Bonizzoni Paola, Mauri Giancarlo, Pesole Graziano, Picardi Ernesto, Pirola Yuri, Rizzi Raffaella
Dipartimento di Informatica Sistemistica e Comunicazione, Università degli Studi di Milano-Bicocca, Milano, Italy.
J Comput Biol. 2009 Jan;16(1):43-66. doi: 10.1089/cmb.2008.0028.
Alternative splicing (AS) is currently considered as one of the main mechanisms able to explain the huge gap between the number of predicted genes and the high complexity of the proteome in humans. The rapid growth of Expressed Sequence Tag (EST) data has encouraged the development of computational methods to predict alternative splicing from the analysis of EST alignment to genome sequences. EST data are also a valuable source to reconstruct the different transcript isoforms that derive from the same gene structure as a consequence of AS, as indeed EST sequences are obtained by fragmenting mRNAs from the same gene. The most recent studies on alternative splice sites detection have revealed that this topic is a quite challenging computational problem, far from a solution. The main computational issues related to the problem of detecting alternative splicing are investigated in this paper, and we analyze algorithmic solutions for this problem. We first formalize an optimization problem related to the prediction of constitutive and alternative splicing sites from EST sequences, the Minimum Exons ESTs Factorization problem (in short, MEF), and show that it is Np-hard, even for restricted instances. This problem leads us to define sets of spliced EST, that is, a set of EST factorized into their constitutive exons with respect to a gene. Then we investigate the computational problem of predicting transcript isoforms from spliced EST sequences. We propose a graph algorithm for the problem that is linear in the number of predicted isoforms and size of the graph. Finally, an experimental analysis of the method is performed to assess the reliability of the predictions.
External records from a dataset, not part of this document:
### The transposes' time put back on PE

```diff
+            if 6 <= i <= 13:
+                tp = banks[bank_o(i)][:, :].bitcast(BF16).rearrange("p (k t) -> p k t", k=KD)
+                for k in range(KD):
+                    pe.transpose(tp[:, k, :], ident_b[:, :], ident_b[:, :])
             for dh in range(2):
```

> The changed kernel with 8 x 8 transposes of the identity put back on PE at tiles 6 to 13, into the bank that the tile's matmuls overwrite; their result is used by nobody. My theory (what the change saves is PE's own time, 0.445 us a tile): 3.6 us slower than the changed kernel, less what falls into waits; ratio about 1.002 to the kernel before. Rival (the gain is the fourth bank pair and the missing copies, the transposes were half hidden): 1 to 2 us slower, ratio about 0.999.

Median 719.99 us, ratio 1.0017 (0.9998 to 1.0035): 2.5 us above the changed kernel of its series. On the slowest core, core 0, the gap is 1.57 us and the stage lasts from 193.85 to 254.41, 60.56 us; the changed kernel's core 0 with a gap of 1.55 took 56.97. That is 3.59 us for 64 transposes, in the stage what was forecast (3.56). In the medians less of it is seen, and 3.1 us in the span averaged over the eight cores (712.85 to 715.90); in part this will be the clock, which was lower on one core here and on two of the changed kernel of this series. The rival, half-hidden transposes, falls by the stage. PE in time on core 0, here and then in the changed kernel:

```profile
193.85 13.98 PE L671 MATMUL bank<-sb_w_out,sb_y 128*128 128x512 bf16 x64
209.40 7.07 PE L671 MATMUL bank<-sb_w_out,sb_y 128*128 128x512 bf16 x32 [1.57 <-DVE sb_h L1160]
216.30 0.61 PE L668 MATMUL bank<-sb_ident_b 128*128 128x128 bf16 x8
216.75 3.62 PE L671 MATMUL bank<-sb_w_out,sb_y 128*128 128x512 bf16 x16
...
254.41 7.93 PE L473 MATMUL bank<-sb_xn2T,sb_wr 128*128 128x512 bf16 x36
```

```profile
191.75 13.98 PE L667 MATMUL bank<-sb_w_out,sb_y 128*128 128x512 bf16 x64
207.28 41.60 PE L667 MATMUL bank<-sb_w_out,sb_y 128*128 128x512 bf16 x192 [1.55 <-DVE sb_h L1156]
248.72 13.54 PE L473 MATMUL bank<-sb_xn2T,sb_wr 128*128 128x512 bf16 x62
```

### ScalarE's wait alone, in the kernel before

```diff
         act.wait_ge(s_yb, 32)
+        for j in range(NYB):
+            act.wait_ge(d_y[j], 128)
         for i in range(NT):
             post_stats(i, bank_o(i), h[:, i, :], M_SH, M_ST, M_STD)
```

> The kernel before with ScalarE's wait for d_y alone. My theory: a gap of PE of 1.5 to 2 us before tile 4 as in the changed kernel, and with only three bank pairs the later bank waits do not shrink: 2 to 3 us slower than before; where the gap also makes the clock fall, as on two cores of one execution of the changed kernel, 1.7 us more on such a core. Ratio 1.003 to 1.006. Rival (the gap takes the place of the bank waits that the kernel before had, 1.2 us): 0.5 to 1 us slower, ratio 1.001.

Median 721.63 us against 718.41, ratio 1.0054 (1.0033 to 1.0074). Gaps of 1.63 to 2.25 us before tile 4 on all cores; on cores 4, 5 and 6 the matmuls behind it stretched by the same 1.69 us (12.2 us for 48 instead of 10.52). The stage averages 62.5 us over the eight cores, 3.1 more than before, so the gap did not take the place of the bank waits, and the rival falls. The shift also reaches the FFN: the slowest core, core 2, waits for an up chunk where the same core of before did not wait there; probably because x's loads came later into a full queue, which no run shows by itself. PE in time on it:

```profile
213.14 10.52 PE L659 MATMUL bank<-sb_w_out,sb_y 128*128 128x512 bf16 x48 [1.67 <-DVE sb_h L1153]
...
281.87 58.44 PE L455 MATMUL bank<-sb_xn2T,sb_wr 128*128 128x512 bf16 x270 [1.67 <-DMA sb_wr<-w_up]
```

可变剪接(AS)目前被认为是能够解释人类预测基因数量与蛋白质组高复杂性之间巨大差距的主要机制之一。表达序列标签(EST)数据的快速增长推动了从EST与基因组序列比对分析中预测可变剪接的计算方法的发展。EST数据也是重建由于可变剪接而源自相同基因结构的不同转录本异构体的宝贵来源,因为EST序列确实是通过将来自同一基因的mRNA片段化而获得的。关于可变剪接位点检测的最新研究表明,这个主题是一个极具挑战性的计算问题,远未得到解决。本文研究了与可变剪接检测问题相关的主要计算问题,并分析了针对该问题的算法解决方案。我们首先形式化一个与从EST序列预测组成型和可变剪接位点相关的优化问题,即最小外显子EST分解问题(简称为MEF),并表明即使对于受限实例,它也是NP难的。这个问题促使我们定义剪接EST集,即相对于一个基因分解为其组成型外显子的一组EST。然后我们研究从剪接EST序列预测转录本异构体的计算问题。我们针对该问题提出了一种图算法,该算法在预测异构体数量和图的大小方面是线性的。最后,对该方法进行了实验分析,以评估预测的可靠性。